What you will do
Reproduce every entry in the listing without alteration.

Supplied data
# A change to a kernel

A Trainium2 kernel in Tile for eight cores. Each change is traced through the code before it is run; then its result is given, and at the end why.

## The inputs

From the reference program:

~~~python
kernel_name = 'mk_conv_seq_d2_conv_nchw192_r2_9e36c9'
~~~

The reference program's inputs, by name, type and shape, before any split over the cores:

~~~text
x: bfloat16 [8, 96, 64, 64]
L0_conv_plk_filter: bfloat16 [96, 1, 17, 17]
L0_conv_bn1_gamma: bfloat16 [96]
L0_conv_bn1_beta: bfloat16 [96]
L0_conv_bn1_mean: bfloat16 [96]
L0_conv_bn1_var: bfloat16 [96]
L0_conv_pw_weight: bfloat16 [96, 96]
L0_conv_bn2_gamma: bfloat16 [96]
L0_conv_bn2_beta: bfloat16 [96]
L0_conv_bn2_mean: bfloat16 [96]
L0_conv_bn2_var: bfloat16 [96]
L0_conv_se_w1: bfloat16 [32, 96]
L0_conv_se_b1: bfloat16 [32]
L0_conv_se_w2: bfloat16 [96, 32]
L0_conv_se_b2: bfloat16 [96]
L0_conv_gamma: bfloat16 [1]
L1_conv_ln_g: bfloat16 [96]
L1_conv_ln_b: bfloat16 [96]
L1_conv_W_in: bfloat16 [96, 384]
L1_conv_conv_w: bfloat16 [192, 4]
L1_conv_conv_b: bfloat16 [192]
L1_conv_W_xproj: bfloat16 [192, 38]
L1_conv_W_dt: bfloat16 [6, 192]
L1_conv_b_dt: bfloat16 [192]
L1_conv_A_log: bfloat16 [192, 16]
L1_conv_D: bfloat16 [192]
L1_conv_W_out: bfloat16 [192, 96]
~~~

Answer to the exercise
# A change to a kernel

A Trainium2 kernel in Tile for eight cores. Each change is traced through the code before it is run; then its result is given, and at the end why.

## The inputs

From the reference program:

~~~python
kernel_name = 'mk_conv_seq_d2_conv_nchw192_r2_9e36c9'
~~~

The reference program's inputs, by name, type and shape, before any split over the cores:

~~~text
x: bfloat16 [8, 96, 64, 64]
L0_conv_plk_filter: bfloat16 [96, 1, 17, 17]
L0_conv_bn1_gamma: bfloat16 [96]
L0_conv_bn1_beta: bfloat16 [96]
L0_conv_bn1_mean: bfloat16 [96]
L0_conv_bn1_var: bfloat16 [96]
L0_conv_pw_weight: bfloat16 [96, 96]
L0_conv_bn2_gamma: bfloat16 [96]
L0_conv_bn2_beta: bfloat16 [96]
L0_conv_bn2_mean: bfloat16 [96]
L0_conv_bn2_var: bfloat16 [96]
L0_conv_se_w1: bfloat16 [32, 96]
L0_conv_se_b1: bfloat16 [32]
L0_conv_se_w2: bfloat16 [96, 32]
L0_conv_se_b2: bfloat16 [96]
L0_conv_gamma: bfloat16 [1]
L1_conv_ln_g: bfloat16 [96]
L1_conv_ln_b: bfloat16 [96]
L1_conv_W_in: bfloat16 [96, 384]
L1_conv_conv_w: bfloat16 [192, 4]
L1_conv_conv_b: bfloat16 [192]
L1_conv_W_xproj: bfloat16 [192, 38]
L1_conv_W_dt: bfloat16 [6, 192]
L1_conv_b_dt: bfloat16 [192]
L1_conv_A_log: bfloat16 [192, 16]
L1_conv_D: bfloat16 [192]
L1_conv_W_out: bfloat16 [192, 96]
~~~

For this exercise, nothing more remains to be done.